Comparative transcriptomic analysis illuminates the host-symbiont interactions in the deep-sea mussel Bathymodiolus platifrons

Abstract

Bathymodiolus platifrons adapted the chemosynthetic ecosystems, both cold seeps and hydrothermal vents, by harbouring gill symbionts. To survive these extreme and volatile ecological niches, the host mussel must be able to strictly regulate the symbionts in response to the environmental fluctuations. However, despite the research efforts, the molecular mechanisms governing host-symbiont interaction in deep-sea mussels are still largely unknown. Here, using the model deep-sea mussel Bathymodiolus plantiforns, we profiled the transcriptomic dynamic of the mussel gill during the loss and re-contact with symbionts with RNA-seq technology.
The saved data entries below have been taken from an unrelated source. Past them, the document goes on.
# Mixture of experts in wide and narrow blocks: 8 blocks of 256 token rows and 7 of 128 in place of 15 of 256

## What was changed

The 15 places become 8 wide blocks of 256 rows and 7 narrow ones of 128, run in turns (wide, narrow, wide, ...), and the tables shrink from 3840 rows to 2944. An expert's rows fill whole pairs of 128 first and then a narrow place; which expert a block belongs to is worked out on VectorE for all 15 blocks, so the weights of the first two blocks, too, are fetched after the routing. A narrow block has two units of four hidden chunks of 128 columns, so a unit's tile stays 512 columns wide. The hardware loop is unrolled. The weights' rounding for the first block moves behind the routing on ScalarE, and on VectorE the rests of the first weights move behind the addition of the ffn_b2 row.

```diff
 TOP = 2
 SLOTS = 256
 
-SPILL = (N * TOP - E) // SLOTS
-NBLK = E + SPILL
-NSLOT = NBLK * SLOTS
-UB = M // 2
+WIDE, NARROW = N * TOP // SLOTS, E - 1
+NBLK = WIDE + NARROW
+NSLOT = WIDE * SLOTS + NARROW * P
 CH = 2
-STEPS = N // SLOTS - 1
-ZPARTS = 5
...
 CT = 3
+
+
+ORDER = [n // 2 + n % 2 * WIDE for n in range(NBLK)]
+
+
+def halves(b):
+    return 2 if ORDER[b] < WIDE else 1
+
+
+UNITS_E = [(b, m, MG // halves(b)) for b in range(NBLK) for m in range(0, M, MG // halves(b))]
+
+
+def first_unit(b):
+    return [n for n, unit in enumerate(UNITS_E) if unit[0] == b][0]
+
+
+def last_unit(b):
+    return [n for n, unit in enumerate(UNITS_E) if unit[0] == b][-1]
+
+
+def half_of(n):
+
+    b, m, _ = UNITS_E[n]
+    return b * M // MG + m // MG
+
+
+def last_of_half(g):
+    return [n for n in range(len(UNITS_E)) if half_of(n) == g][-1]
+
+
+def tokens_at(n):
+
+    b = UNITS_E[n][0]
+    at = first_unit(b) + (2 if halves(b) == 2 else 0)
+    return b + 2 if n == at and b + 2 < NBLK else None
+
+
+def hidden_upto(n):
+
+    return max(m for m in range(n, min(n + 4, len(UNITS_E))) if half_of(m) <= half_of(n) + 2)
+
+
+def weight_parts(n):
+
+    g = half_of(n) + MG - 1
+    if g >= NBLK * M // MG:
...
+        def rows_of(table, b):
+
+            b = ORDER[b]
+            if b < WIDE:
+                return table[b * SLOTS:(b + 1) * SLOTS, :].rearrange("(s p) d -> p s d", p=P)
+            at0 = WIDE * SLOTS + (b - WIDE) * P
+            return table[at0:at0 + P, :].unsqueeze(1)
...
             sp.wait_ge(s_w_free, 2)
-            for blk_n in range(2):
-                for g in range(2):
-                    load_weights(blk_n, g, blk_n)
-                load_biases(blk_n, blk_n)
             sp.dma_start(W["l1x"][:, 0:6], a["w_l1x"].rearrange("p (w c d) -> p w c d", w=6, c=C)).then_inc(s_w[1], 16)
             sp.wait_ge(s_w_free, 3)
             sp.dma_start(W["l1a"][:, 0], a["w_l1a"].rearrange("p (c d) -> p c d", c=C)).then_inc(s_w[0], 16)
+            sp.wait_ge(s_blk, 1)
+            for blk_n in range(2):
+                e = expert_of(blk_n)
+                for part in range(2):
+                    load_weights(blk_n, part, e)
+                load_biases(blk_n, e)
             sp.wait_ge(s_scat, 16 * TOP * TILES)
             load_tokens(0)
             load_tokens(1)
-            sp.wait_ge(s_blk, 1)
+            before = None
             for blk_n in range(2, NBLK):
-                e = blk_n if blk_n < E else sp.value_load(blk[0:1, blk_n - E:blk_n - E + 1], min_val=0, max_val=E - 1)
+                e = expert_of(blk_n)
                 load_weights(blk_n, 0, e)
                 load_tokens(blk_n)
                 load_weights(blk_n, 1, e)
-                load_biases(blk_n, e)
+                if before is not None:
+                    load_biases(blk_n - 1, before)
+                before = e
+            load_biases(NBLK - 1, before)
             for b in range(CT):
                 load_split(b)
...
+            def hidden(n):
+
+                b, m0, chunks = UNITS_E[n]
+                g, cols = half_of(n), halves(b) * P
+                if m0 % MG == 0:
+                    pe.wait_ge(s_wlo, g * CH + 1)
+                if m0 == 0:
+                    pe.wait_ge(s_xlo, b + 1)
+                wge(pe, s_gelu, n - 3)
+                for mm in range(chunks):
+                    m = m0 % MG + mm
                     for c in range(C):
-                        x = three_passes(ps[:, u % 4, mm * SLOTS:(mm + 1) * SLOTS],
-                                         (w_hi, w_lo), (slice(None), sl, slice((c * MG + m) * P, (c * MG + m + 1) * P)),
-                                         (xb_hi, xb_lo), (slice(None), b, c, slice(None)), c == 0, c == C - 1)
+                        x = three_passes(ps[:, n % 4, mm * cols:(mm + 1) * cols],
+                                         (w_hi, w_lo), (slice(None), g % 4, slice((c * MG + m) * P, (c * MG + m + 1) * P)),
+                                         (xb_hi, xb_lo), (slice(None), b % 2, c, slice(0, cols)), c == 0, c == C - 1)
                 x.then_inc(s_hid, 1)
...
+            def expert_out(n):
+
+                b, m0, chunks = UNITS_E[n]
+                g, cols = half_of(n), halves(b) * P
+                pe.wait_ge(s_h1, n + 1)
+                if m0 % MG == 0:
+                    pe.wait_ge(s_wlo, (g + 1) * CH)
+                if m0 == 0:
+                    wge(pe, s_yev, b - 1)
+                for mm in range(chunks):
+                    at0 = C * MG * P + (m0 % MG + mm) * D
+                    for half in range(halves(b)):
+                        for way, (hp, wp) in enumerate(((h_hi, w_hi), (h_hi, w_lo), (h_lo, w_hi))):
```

The analysis of DEGs between untreated and symbiont loss samples revealed that metabolic and cellular organizational changes in the gill were associated with increased ribosomal activities, ubiquitin-proteasome systems, and autophagy. Meanwhile, the DE immune genes suggest that the host recognizes and interacts with endosymbionts through the pattern recognizing receptors, especially the Toll-like receptors. In addition, the DEGs between symbionts treated and environmental bacteria treated samples shed light on the mechanism of symbiont recognition. The symbionts treatment not only partially reversed the transcriptomic changes caused by symbiont-loss, but also suppressed host immune system which might facilitate the symbionts’ entrance and survival in the host bacteriocytes. All together, these results suggest that the host-symbiont system in B. platifrons is tightly regulated but also with plasticity to fit environmental fluctuations.